Зина, заслушавшись, чуть не прозевала закипевший кофе.

— Минут через десять Желтаков пожалует, вы его вызывали. В пятнадцать встреча с туристической группой из ФРГ. В шестнадцать тридцать — инструктаж. Больше пока ничего.

Певунов потер виски ладонями.

— Вполне достаточно. Выходит, раньше пяти отсюда не вырвешься… Чего от меня немцам надо, не знаешь?

— Представители торговых фирм. Интересуются вопросами сбыта.

— Господи, было бы чего сбывать.

В своем кабинете Певунов несколько минут просидел за столом, тупо уставясь на календарь-еженедельник производства Внешторга.

Потом позвонил своему заместителю.

— Привет, Василий Василич! Голова не болит?.. Это хорошо. Ты это… немцы к нам приедут после обеда, подготовь какие-нибудь материалы поэффектней. Да, надо их, наверное, угостить, а? Ну, кофе, фрукты. Я думаю, досточно? В общем, возьми это на себя, хорошо?

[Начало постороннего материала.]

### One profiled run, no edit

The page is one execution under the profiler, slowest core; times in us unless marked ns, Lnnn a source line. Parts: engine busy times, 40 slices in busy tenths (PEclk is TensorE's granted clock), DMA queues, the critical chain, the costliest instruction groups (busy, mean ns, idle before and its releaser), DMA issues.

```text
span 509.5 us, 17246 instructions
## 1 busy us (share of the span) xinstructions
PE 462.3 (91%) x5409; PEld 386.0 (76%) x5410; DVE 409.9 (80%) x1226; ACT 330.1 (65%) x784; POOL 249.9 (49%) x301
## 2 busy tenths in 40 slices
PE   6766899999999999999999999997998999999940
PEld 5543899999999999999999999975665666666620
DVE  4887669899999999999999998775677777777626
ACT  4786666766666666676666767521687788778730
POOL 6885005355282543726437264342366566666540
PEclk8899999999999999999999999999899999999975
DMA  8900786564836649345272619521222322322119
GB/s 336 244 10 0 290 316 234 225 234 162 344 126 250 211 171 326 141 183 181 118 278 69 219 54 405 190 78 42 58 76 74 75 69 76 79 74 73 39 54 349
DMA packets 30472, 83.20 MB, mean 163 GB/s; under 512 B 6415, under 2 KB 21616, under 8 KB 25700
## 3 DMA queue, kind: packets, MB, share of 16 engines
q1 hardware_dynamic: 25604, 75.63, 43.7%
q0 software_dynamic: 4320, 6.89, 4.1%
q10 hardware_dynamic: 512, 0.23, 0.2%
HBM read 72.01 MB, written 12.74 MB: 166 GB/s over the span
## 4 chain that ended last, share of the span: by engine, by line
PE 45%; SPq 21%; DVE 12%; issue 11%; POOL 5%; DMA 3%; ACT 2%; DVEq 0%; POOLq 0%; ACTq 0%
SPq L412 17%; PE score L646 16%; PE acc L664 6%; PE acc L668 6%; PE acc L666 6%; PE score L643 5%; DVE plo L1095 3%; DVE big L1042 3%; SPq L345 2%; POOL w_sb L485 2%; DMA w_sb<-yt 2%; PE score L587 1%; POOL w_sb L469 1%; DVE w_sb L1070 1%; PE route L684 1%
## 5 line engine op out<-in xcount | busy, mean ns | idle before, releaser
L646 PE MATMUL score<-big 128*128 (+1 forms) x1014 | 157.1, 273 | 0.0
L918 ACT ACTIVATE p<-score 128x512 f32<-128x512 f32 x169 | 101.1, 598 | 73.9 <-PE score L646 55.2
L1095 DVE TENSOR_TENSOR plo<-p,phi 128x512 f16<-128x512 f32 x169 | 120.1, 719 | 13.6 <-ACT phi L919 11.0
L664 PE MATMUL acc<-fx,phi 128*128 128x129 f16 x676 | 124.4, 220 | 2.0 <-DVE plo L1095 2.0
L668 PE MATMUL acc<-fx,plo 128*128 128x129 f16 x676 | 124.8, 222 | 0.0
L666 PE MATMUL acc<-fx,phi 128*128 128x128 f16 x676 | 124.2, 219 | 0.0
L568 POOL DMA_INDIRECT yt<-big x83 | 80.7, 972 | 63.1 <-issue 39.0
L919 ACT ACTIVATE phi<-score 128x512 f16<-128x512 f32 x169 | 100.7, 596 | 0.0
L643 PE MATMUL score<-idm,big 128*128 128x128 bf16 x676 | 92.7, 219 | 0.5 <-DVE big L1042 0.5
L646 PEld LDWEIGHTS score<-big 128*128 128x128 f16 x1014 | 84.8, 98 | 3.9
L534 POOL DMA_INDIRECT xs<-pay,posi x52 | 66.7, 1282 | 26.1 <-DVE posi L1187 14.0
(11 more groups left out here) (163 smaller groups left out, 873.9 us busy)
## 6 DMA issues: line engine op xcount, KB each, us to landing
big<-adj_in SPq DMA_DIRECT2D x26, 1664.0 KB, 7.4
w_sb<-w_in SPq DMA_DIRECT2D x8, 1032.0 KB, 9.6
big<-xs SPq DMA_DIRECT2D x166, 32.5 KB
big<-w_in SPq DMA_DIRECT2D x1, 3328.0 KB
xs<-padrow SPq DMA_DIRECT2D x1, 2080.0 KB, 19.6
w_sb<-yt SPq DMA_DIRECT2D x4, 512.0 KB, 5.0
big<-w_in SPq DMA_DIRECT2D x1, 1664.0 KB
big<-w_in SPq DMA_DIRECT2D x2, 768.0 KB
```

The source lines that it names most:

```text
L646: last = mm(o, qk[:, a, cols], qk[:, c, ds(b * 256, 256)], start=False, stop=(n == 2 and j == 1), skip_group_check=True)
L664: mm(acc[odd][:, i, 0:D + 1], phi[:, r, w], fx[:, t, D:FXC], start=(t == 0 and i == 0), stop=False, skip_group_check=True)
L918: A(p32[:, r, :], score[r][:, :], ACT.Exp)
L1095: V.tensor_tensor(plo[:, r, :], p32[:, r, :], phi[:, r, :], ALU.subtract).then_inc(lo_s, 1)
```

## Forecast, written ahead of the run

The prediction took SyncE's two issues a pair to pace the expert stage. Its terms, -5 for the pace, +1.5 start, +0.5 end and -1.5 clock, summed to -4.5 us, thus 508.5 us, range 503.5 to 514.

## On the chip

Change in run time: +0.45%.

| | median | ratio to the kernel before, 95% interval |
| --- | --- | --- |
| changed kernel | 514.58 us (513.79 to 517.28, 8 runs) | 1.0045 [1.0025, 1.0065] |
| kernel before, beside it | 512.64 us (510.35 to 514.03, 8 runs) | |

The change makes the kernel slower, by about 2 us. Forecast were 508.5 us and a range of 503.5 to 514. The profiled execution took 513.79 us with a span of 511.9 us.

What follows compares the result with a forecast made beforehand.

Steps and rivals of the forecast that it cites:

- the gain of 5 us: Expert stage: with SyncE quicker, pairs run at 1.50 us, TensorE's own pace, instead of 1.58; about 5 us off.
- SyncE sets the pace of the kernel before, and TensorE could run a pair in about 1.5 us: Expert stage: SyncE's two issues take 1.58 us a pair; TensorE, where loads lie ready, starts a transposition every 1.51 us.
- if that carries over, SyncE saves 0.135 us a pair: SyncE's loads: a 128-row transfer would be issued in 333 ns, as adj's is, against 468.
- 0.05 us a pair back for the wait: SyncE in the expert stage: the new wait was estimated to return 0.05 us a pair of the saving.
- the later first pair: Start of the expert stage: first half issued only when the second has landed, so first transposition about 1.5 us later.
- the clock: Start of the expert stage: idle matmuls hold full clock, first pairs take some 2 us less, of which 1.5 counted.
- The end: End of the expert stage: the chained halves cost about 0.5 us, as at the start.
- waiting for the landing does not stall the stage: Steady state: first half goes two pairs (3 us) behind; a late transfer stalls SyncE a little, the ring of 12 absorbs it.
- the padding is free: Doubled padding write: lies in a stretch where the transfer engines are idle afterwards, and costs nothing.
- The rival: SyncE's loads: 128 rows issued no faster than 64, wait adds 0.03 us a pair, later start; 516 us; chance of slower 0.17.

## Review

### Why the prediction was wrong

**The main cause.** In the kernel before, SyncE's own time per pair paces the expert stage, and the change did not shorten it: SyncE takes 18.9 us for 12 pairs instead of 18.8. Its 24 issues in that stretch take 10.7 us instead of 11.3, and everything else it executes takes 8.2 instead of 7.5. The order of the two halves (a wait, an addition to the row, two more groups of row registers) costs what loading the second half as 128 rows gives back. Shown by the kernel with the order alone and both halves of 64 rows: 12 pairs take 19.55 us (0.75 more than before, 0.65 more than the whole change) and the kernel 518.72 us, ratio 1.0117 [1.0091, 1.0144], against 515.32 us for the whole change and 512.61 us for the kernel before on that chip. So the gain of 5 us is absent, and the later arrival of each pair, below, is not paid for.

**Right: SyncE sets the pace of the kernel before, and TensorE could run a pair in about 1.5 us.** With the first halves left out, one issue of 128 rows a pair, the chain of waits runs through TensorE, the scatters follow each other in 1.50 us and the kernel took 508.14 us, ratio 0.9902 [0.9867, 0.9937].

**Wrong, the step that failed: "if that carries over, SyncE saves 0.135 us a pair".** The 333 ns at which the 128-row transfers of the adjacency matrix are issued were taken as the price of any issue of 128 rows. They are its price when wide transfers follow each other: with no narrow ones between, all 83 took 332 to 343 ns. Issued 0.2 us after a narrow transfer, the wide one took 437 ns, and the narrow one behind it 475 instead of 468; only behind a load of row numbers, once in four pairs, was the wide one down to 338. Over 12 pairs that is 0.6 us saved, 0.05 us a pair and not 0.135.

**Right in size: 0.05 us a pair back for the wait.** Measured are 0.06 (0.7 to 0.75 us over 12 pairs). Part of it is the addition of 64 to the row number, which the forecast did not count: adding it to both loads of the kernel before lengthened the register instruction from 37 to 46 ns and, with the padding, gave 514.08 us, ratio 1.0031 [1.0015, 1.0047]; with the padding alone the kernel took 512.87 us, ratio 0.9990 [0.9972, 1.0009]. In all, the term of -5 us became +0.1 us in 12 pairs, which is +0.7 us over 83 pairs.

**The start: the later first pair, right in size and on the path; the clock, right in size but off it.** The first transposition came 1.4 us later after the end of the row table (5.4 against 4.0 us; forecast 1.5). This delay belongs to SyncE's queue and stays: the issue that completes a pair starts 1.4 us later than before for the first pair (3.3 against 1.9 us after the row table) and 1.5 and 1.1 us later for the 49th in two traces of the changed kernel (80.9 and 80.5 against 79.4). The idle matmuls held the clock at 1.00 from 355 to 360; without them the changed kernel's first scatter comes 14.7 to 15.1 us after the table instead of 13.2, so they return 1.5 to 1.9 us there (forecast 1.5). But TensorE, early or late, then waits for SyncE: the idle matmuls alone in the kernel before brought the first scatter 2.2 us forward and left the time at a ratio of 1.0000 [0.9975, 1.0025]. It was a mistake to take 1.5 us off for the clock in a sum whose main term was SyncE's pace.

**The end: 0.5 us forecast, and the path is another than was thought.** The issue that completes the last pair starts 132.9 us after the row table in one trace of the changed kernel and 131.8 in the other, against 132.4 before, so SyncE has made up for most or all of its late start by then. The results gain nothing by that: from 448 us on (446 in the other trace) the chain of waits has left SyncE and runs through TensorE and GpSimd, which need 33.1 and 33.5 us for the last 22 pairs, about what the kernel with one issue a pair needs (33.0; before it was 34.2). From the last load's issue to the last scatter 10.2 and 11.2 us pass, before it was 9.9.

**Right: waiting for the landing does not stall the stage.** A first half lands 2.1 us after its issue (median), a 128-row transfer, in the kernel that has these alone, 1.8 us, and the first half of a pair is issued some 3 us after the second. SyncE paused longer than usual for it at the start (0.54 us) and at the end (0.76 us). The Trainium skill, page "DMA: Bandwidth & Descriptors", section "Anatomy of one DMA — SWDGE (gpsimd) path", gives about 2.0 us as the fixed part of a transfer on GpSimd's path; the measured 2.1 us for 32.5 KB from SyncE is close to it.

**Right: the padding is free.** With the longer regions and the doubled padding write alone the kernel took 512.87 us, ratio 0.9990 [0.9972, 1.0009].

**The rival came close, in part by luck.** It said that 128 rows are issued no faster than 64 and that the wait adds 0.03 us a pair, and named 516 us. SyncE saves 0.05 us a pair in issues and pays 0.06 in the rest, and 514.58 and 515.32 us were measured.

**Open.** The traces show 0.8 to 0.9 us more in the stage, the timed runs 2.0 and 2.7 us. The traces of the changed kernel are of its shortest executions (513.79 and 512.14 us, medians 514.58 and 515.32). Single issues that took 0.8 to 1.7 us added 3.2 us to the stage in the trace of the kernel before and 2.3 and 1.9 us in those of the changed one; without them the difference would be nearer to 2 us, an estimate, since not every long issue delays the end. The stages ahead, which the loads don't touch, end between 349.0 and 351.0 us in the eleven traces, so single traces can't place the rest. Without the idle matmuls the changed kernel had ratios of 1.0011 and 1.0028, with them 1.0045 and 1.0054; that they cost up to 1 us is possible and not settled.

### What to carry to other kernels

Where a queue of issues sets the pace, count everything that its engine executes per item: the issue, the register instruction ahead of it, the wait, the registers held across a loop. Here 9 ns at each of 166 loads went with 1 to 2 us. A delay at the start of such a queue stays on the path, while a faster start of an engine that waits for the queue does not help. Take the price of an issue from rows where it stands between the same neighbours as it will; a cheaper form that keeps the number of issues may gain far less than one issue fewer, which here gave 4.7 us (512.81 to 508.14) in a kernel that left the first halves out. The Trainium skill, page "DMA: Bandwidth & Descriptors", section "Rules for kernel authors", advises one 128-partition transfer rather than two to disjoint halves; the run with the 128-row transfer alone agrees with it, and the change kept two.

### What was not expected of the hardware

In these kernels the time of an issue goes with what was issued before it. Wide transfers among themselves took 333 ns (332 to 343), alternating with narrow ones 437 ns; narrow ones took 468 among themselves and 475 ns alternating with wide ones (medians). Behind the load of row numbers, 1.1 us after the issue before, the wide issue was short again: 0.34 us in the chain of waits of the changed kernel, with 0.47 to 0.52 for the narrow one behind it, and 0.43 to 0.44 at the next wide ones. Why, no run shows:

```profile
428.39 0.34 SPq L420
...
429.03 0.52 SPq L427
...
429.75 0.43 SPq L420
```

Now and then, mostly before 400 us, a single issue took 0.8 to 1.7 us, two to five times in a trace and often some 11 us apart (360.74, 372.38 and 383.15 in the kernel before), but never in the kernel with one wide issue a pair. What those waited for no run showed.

— Будет сделано. А у тебя что, голова болит?

— Болит проклятая. Мигрень.

— У меня тройчатка есть. Принести?

— Не надо. Перетерплю.

Прихлебывая кофе, Певунов нехотя пробежал глазами жалобу на директора универсама Желтакова.«…Мы, нижеподписавшиеся, находясь в приемной Желтакова, случайно стали свидетелями его разговора по селектору с товароведом Зайцевой. Зайцева спросила директора, что делать с остатками „одесской“ колбасы, которая начала протухать. Желтаков спросил, сколько колбасы осталось, на что Зайцева ответила ему — около двухсот килограммов. Тогда Желтаков распорядился, чтобы колбасу выкинули на прилавок… Мы купили триста граммов этой колбасы и увидели, что она совсем гнилая и может вызвать тяжелое отравление…»

Под жалобой три разборчивые подписи и адреса. «Женщины, женщины, — подумал Певунов. — Не догадались в прокуратуру отправить. Вот было бы хорошенькое дельце».

Вскоре в кабинет вошел Герасим Эдуардович Желтаков, высокий, элегантно одетый мужчина лет тридцати пяти. Вид у него был обиженный.

— Садись, — пригласил его Сергей Иванович. — Давненько не виделись.

— Не по моей вине, — Желтаков уютно расположился в кресле, достал пачку «Мальборо», протянул сигареты Певунову.

— Не отравленные? — спросил Сергей Иванович с испугом.

— Шутите? А мне не до шуток.

— Знаешь, зачем тебя вызвал?

— Догадываюсь. Сумасшедшие бабы телегу накатали.

Певунов разглядывал его с любопытством. Этот молодой человек был из другого поколения, сытого поколения. Образованный, с внушительными манерами, умеющий постоять за себя. По внешности — научный работник среднего звена. Не то что их старая красномордая торговая гвардия, умеющая либо лезть на рожон, либо, в случае явной опасности, ускользать ящерицей меж камней. Ценный кадр, перспективный. И смотри ты, как по-глупому влип! По селектору слишком громко орал.